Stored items

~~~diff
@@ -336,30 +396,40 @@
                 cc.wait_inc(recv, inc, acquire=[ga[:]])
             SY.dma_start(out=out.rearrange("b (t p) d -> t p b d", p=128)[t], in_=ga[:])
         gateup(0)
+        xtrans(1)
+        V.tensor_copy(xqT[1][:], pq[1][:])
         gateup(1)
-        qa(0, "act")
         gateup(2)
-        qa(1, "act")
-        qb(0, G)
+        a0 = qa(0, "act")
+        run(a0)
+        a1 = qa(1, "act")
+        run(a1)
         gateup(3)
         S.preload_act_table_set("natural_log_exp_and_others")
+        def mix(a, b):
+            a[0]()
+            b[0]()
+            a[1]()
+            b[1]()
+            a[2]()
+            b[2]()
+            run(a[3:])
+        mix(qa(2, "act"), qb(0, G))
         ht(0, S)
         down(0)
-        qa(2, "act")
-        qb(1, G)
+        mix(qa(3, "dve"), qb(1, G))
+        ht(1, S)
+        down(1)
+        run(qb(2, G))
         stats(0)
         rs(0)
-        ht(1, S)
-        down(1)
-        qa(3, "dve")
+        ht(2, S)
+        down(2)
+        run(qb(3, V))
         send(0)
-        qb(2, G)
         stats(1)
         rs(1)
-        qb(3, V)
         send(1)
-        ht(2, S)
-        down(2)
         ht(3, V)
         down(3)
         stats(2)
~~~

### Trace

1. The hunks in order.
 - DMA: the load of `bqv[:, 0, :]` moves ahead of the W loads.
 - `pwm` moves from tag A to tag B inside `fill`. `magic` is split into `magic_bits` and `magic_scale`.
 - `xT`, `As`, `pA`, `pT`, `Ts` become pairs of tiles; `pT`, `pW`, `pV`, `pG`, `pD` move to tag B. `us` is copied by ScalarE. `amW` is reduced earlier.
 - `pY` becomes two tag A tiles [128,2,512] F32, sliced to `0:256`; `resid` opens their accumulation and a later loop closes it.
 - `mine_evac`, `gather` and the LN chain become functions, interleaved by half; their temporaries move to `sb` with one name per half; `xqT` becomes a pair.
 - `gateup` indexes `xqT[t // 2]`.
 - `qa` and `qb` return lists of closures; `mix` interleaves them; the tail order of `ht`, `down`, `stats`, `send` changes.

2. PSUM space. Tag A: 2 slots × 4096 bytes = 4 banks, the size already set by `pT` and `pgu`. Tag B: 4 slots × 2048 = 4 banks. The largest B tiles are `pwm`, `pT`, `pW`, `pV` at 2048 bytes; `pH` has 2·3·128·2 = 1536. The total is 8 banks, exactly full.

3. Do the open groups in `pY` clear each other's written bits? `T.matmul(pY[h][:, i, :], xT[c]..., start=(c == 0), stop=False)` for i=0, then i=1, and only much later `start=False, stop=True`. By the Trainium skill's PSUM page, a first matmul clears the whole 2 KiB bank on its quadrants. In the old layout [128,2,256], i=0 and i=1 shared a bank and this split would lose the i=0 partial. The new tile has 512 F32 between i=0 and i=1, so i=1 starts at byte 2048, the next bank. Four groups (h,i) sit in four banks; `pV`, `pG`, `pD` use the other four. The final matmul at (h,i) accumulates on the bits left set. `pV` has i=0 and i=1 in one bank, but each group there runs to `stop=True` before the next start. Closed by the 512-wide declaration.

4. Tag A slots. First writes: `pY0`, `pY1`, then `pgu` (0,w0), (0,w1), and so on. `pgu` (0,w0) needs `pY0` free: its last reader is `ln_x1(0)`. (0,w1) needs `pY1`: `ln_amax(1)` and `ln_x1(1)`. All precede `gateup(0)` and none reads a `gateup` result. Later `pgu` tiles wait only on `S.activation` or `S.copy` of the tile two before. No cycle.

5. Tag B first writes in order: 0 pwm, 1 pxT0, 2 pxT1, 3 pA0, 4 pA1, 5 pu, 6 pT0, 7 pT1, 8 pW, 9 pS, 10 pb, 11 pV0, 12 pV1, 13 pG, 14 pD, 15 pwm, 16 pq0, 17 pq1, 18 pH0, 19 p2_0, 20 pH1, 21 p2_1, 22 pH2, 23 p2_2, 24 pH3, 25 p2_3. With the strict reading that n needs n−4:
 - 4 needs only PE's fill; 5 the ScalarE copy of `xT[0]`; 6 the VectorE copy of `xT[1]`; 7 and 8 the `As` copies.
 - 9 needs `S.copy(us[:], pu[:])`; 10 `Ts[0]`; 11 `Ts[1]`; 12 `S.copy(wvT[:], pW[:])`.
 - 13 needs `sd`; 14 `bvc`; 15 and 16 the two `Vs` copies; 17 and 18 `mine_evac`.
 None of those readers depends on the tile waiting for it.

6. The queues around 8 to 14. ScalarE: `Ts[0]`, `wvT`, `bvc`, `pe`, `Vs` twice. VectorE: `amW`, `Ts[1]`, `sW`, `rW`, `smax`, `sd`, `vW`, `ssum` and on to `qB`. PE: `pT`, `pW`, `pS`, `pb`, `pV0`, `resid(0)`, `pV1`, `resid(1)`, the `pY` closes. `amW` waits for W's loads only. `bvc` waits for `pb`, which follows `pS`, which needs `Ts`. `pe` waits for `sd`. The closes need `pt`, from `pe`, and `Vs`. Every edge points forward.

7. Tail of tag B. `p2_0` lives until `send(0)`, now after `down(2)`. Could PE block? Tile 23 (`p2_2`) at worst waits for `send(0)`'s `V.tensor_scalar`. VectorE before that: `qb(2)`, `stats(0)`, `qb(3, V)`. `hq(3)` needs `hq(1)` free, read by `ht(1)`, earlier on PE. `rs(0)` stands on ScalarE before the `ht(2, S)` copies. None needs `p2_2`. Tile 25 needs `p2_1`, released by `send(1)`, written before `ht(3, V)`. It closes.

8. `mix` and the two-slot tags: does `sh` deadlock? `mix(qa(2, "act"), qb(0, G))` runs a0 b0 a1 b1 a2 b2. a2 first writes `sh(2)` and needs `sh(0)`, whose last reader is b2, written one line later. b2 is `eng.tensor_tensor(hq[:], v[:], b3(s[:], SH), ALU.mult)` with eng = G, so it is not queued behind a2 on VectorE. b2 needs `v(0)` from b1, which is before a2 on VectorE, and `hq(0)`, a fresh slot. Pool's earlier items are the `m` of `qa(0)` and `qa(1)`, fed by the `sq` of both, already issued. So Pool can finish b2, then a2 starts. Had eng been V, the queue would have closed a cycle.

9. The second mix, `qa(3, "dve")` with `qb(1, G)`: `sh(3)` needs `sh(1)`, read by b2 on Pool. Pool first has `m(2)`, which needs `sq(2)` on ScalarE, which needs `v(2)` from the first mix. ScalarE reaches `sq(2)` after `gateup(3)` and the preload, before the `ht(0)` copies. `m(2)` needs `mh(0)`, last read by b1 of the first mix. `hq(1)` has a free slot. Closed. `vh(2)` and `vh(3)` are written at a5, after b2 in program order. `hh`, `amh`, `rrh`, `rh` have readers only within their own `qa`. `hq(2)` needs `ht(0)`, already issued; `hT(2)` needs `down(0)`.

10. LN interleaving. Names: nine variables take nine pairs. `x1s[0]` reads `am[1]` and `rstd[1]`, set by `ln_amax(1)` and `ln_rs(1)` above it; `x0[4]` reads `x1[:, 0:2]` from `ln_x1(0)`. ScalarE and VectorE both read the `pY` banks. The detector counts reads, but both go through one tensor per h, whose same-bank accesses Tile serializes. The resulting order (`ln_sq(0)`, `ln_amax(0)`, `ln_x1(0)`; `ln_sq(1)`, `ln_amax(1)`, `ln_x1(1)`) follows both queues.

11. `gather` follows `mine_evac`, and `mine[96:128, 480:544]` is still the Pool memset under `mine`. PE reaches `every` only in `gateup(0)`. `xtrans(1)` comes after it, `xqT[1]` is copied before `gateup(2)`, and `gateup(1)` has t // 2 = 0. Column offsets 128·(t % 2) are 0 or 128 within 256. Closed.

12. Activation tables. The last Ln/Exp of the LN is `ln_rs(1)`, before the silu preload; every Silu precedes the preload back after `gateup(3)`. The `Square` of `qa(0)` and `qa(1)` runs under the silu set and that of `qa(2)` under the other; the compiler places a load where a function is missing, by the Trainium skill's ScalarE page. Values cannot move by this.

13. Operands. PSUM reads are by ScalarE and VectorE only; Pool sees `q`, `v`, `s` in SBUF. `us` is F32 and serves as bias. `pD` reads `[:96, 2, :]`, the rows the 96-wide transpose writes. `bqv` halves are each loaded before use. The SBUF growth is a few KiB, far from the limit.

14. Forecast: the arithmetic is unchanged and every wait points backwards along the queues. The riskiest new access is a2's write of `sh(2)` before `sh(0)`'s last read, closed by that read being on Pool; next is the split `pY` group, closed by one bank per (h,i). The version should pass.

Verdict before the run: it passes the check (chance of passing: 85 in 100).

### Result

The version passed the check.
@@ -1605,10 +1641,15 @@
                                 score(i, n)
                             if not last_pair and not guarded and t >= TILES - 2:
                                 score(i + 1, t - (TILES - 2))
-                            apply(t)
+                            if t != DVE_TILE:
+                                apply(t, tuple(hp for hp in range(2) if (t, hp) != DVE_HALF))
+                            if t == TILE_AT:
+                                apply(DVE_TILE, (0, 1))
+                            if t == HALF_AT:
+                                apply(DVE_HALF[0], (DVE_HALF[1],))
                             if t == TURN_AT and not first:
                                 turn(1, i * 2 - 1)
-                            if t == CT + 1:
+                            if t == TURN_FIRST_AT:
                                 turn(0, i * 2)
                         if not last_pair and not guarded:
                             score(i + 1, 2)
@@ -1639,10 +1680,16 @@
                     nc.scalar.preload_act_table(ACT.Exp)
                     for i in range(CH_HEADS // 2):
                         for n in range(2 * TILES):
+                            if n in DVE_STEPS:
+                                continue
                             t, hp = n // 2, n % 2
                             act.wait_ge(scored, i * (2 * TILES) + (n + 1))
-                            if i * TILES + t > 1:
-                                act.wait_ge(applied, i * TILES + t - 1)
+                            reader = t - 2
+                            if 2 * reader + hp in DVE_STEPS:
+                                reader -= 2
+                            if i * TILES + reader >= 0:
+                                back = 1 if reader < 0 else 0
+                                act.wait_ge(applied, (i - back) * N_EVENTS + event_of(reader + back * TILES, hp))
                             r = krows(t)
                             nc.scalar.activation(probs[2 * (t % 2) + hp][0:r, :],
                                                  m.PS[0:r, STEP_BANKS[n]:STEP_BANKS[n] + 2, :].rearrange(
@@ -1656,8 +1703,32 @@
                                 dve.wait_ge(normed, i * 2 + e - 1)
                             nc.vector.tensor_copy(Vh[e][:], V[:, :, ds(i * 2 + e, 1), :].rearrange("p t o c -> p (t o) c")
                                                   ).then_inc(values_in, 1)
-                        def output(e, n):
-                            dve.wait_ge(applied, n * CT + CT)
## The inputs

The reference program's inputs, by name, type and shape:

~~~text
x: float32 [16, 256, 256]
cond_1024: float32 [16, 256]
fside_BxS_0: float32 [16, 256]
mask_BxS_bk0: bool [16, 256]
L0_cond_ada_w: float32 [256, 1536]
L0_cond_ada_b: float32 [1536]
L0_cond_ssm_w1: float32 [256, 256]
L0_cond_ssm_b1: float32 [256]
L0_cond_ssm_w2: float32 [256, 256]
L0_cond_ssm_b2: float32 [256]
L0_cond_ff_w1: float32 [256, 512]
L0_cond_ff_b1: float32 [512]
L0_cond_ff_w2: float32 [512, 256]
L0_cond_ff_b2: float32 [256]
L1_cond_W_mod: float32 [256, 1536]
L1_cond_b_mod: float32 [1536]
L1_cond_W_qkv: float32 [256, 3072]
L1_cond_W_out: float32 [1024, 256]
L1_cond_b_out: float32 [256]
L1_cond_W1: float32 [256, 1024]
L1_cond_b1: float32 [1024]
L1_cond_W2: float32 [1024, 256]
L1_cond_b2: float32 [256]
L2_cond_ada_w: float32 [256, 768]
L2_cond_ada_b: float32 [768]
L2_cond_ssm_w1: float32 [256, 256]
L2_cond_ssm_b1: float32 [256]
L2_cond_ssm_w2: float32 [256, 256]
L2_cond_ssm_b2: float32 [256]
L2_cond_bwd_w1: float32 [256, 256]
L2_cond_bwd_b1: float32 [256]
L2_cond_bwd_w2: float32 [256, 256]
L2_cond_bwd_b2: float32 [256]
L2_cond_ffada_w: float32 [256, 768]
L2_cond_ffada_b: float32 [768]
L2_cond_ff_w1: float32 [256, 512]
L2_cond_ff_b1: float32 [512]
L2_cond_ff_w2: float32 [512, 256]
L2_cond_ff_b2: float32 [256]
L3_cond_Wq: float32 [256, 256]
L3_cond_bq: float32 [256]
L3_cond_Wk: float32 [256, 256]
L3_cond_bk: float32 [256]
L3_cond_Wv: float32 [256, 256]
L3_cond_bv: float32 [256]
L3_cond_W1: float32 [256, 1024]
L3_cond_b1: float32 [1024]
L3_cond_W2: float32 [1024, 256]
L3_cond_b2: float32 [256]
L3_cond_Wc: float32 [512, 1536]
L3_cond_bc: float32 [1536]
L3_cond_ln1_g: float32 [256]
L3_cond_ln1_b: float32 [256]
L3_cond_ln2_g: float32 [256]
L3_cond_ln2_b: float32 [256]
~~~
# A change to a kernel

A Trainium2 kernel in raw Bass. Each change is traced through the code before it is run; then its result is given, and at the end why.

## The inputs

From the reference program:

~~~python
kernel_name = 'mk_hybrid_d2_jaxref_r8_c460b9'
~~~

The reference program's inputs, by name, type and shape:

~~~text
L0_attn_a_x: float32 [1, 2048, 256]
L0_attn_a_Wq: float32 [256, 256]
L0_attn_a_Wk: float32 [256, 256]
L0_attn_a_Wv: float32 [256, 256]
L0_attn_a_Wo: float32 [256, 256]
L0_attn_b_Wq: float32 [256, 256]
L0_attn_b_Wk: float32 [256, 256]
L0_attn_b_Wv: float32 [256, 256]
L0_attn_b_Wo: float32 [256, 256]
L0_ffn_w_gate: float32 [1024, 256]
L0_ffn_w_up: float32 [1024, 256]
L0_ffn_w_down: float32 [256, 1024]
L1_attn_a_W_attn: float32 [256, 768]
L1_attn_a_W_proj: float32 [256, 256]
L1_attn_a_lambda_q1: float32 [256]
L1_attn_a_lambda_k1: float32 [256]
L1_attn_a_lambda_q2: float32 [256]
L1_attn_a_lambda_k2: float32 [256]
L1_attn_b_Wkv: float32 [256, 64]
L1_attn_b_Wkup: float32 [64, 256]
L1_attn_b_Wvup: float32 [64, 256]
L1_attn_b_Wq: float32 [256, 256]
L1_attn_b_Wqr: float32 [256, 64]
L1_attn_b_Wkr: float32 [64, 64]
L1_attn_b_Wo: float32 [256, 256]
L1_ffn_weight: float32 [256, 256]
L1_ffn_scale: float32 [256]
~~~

--

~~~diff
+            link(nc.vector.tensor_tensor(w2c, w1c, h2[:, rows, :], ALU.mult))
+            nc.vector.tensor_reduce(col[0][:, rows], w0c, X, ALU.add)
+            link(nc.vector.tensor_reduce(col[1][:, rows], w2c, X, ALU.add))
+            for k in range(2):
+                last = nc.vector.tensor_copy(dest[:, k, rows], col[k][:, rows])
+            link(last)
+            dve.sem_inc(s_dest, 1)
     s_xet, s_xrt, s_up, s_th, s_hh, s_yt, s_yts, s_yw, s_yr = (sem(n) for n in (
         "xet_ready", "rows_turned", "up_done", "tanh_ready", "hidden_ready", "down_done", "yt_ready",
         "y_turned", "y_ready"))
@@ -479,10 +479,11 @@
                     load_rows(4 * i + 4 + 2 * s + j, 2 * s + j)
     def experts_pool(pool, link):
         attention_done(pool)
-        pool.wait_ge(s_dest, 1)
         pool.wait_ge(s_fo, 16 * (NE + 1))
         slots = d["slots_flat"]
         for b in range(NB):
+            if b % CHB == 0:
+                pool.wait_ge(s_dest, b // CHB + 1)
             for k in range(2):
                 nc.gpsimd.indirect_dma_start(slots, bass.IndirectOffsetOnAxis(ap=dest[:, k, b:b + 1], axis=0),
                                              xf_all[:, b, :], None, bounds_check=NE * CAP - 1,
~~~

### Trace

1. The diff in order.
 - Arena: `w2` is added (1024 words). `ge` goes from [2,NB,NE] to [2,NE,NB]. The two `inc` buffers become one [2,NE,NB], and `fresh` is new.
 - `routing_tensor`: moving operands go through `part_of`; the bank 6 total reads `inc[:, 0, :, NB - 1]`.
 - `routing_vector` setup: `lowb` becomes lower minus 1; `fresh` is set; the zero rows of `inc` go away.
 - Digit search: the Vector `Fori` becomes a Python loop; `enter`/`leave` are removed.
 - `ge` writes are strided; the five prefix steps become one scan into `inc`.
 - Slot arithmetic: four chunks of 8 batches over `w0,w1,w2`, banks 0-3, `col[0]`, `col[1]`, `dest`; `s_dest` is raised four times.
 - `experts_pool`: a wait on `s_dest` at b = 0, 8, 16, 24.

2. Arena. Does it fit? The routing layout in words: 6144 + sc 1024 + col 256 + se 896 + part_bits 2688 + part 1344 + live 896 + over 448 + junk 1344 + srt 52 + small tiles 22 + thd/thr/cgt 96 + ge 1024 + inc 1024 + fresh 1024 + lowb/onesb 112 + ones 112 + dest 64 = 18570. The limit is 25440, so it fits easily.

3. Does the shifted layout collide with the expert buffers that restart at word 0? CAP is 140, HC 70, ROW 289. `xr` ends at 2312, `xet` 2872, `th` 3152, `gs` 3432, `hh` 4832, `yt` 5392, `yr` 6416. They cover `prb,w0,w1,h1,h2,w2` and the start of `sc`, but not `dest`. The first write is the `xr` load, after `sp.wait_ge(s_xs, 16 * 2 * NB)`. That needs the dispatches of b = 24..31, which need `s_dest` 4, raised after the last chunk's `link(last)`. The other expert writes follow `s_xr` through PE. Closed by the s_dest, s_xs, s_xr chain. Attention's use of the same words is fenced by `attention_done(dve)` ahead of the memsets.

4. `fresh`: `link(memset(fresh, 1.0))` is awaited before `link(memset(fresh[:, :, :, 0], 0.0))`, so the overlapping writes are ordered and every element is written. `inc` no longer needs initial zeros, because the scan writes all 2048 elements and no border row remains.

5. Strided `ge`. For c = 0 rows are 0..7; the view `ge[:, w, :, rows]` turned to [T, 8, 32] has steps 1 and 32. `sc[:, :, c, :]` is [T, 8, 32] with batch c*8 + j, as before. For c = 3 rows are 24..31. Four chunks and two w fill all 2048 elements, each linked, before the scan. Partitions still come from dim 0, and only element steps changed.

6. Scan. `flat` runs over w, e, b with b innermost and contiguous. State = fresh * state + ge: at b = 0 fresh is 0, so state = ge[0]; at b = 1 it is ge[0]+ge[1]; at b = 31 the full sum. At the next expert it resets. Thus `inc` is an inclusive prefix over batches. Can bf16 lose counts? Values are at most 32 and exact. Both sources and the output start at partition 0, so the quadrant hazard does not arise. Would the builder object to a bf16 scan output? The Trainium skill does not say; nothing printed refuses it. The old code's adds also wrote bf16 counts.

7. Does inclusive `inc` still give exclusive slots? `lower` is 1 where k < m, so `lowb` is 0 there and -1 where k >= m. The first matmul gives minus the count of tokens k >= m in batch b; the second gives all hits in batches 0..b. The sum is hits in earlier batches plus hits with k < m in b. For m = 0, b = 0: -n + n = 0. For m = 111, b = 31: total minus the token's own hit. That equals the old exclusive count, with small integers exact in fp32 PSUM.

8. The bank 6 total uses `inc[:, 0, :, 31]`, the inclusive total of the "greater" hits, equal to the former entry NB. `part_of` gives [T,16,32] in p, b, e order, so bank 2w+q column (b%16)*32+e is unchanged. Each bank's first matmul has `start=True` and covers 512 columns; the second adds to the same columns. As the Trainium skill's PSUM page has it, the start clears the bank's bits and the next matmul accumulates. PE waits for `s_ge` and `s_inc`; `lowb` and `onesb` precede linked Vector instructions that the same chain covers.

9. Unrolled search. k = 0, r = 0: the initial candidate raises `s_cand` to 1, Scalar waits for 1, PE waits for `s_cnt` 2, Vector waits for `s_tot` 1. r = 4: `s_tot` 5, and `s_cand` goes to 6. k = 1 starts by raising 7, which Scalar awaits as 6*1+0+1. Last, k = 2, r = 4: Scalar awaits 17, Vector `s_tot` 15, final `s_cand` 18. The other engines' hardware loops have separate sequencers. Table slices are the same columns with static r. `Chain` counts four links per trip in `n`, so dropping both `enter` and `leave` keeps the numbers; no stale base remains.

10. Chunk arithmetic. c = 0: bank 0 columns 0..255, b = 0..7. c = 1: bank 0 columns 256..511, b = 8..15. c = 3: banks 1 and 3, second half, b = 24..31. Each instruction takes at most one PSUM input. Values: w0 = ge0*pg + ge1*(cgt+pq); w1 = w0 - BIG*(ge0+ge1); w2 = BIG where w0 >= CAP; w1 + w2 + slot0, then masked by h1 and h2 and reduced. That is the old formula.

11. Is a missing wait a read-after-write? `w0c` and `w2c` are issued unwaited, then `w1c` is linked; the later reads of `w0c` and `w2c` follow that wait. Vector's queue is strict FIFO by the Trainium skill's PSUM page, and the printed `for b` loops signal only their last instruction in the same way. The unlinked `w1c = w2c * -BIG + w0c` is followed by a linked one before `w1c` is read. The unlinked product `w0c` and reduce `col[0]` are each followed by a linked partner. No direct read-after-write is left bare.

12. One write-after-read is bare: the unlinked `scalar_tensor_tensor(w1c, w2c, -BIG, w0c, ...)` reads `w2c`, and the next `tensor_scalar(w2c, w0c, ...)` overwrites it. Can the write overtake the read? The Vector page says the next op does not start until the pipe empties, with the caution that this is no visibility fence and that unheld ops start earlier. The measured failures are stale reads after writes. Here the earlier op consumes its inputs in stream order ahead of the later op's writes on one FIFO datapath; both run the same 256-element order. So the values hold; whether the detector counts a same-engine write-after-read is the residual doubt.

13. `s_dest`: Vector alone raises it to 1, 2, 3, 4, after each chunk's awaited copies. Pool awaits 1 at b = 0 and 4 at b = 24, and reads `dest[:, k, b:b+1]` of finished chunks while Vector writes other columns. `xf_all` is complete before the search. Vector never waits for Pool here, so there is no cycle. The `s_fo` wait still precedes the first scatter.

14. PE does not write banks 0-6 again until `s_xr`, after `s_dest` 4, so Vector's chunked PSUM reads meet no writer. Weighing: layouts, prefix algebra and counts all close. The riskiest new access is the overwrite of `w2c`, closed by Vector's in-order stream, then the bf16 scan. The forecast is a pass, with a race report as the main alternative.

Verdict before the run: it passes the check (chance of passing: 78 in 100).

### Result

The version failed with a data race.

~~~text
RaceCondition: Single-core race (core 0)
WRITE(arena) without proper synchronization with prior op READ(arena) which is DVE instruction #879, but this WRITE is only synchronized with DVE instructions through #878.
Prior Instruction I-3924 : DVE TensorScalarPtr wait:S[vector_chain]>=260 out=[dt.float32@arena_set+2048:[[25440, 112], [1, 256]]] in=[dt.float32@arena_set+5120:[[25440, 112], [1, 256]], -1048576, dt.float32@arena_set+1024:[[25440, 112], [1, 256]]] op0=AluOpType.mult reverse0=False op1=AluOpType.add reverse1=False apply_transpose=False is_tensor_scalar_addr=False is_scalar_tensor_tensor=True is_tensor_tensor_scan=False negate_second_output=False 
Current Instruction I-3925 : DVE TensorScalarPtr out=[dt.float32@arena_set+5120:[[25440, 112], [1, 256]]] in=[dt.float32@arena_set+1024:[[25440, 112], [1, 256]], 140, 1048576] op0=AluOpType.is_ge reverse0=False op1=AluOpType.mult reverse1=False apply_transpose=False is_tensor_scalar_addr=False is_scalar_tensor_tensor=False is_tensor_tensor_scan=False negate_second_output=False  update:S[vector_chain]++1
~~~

• [WORK ORDER]:
Go through the data above and copy each line in which "limit" appears.

• [PROBLEM SOLUTION]:
13. Operands. PSUM reads are by ScalarE and VectorE only; Pool sees `q`, `v`, `s` in SBUF. `us` is F32 and serves as bias. `pD` reads `[:96, 2, :]`, the rows the 96-wide transpose writes. `bqv` halves are each loaded before use. The SBUF growth is a few KiB, far from the limit.
2. Arena. Does it fit? The routing layout in words: 6144 + sc 1024 + col 256 + se 896 + part_bits 2688 + part 1344 + live 896 + over 448 + junk 1344 + srt 52 + small tiles 22 + thd/thr/cgt 96 + ge 1024 + inc 1024 + fresh 1024 + lowb/onesb 112 + ones 112 + dest 64 = 18570. The limit is 25440, so it fits easily.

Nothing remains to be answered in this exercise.